Catharine Riddervold Wernicke (14 April 1789 – 5 June 1862) was a Danish pianist.

== Biography ==
Born 14 April 1789, in Kolding, Wernicke was the daughter of Danish-Norwegian composer Israel Gottlieb Wernicke and Charlotte Louise Breetz (1763–1853). She became a prominent musician who, as far as it is known, is the first Danish woman to perform publicly as a pianist. In 1806, her father presented her at a concert in Hamburg, where she first attracted attention. In 1807, she and her father embarked on a concert tour of the country to collect for the needy after the Battle of Copenhagen during the Napoleonic Wars. They managed to hold a few concerts in eastern Holsteen and Zealand before they had to cancel the trip because of the death of Christian VII. The following year, they resumed concert activities in Odense and Ringsted where the proceeds went to distressed Norwegians and to the Education Institute for Girl Children by Government officials.
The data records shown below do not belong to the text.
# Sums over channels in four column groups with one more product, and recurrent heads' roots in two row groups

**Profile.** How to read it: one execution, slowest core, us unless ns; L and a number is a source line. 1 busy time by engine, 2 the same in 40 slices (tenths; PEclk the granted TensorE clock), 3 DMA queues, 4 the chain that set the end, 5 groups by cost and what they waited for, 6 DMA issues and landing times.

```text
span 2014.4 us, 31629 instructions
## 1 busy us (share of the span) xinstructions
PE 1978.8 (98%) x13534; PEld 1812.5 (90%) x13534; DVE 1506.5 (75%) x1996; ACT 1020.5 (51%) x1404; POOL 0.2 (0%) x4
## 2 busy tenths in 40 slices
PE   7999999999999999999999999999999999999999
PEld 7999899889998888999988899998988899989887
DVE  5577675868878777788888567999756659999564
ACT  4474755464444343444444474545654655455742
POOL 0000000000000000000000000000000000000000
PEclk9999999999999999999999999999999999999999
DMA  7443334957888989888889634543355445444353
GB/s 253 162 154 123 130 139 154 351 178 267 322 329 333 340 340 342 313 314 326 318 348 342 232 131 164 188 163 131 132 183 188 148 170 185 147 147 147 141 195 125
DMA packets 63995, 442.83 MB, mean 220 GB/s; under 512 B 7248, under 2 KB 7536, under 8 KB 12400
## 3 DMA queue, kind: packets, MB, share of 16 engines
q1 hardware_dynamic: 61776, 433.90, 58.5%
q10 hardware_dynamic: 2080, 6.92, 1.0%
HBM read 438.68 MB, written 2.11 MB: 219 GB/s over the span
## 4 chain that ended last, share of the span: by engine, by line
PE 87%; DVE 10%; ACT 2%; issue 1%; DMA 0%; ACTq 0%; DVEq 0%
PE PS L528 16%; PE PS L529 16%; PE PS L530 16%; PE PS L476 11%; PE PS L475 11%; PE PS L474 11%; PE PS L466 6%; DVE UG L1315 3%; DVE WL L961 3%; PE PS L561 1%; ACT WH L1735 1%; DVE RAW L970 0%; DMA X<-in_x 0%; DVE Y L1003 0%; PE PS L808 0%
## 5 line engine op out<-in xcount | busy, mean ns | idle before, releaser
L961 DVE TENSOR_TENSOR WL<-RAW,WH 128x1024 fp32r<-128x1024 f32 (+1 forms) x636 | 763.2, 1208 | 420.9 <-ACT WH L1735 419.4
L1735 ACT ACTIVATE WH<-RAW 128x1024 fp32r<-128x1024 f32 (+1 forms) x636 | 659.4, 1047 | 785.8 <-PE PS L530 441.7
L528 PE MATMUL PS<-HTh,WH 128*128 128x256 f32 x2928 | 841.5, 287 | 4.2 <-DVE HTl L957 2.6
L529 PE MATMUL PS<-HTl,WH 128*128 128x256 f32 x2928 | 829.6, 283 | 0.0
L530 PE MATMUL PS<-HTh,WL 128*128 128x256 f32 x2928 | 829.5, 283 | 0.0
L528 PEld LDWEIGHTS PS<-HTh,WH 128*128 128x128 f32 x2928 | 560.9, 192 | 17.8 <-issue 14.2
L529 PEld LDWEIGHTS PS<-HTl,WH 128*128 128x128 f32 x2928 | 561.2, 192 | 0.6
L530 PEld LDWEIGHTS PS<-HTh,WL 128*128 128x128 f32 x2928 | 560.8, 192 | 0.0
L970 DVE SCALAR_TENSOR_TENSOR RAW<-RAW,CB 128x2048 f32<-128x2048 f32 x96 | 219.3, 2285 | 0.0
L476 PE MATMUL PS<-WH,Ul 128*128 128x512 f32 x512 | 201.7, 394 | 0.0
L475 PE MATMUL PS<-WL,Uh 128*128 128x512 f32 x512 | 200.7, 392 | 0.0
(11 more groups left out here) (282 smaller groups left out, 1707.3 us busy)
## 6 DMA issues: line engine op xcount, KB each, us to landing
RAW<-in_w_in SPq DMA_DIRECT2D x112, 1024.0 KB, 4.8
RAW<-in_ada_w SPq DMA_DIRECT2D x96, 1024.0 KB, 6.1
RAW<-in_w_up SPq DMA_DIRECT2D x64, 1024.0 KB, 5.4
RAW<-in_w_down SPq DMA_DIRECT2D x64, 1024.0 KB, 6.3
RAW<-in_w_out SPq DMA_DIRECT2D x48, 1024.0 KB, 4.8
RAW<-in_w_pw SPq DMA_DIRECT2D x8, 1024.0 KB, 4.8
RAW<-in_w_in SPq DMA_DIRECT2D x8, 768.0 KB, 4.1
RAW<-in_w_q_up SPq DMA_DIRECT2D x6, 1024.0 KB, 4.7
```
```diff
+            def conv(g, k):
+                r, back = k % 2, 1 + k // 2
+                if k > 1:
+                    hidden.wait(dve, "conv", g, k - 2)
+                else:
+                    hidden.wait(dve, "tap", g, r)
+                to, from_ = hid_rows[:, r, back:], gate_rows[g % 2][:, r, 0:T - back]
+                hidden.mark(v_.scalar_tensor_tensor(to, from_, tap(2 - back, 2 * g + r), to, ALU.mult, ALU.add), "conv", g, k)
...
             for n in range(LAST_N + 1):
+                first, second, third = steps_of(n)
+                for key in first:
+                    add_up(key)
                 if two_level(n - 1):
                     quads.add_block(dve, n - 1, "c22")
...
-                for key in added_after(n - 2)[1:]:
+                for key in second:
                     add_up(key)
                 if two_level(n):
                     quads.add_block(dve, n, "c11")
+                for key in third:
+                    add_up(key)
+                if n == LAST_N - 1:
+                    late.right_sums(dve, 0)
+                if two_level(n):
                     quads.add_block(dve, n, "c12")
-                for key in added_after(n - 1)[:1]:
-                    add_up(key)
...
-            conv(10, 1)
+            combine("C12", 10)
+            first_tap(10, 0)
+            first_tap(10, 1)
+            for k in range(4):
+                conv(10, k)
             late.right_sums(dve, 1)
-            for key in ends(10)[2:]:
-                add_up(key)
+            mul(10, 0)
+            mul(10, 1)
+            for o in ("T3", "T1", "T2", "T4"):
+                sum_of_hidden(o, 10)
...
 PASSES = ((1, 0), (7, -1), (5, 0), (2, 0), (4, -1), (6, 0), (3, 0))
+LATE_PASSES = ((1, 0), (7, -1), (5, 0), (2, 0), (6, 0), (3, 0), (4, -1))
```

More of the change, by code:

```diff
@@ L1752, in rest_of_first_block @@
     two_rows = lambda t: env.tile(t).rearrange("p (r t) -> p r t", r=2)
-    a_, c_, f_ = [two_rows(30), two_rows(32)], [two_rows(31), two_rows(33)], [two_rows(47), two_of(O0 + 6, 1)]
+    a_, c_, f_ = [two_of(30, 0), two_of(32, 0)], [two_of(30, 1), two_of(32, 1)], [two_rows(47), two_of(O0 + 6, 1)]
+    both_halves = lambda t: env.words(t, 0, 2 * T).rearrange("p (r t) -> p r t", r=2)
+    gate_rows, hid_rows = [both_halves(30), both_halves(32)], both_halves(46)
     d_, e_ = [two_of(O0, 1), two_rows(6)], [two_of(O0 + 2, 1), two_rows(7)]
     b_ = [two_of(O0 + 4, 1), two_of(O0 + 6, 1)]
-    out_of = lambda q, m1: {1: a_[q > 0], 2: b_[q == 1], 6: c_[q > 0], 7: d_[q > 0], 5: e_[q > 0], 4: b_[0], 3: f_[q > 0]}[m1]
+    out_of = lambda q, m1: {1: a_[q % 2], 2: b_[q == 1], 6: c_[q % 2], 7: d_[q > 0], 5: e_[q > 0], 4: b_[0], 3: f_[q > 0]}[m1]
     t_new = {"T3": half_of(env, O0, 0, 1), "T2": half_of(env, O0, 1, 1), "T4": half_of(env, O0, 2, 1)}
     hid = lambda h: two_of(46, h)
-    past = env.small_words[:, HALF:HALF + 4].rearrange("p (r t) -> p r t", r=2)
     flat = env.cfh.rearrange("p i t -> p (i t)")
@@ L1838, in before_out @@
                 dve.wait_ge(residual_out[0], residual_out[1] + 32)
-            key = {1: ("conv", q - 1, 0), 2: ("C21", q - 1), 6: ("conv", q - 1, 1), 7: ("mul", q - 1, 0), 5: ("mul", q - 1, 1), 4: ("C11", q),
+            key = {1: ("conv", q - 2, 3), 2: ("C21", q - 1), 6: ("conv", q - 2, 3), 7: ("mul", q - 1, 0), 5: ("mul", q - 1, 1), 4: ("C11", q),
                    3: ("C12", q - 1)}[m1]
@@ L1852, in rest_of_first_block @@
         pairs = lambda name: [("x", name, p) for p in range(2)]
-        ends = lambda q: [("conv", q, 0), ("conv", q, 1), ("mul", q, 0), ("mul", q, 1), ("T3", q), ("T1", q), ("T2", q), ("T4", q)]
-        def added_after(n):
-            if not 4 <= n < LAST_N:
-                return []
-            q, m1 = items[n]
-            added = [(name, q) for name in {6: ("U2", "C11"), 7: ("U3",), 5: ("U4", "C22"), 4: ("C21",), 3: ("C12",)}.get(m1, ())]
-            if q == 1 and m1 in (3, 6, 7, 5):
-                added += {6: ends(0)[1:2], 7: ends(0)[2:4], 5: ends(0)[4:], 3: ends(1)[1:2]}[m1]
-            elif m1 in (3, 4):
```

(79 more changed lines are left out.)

In spring 1810, she gave two concerts and in 1824 one at the Royal Theatre.

In 1826, in Copenhagen, Wernicke married her schoolmate Frederik Christian Schouboe (1766-1829). After his death, she continued to live in the capital for a few years before moving back to her hometown of Kolding. She died there on 5 June 1862, aged 73.

Precision, great skill and imagination characterized her style. Steen Steensen Blicher wrote a tribute to her in his Piano Player's poem.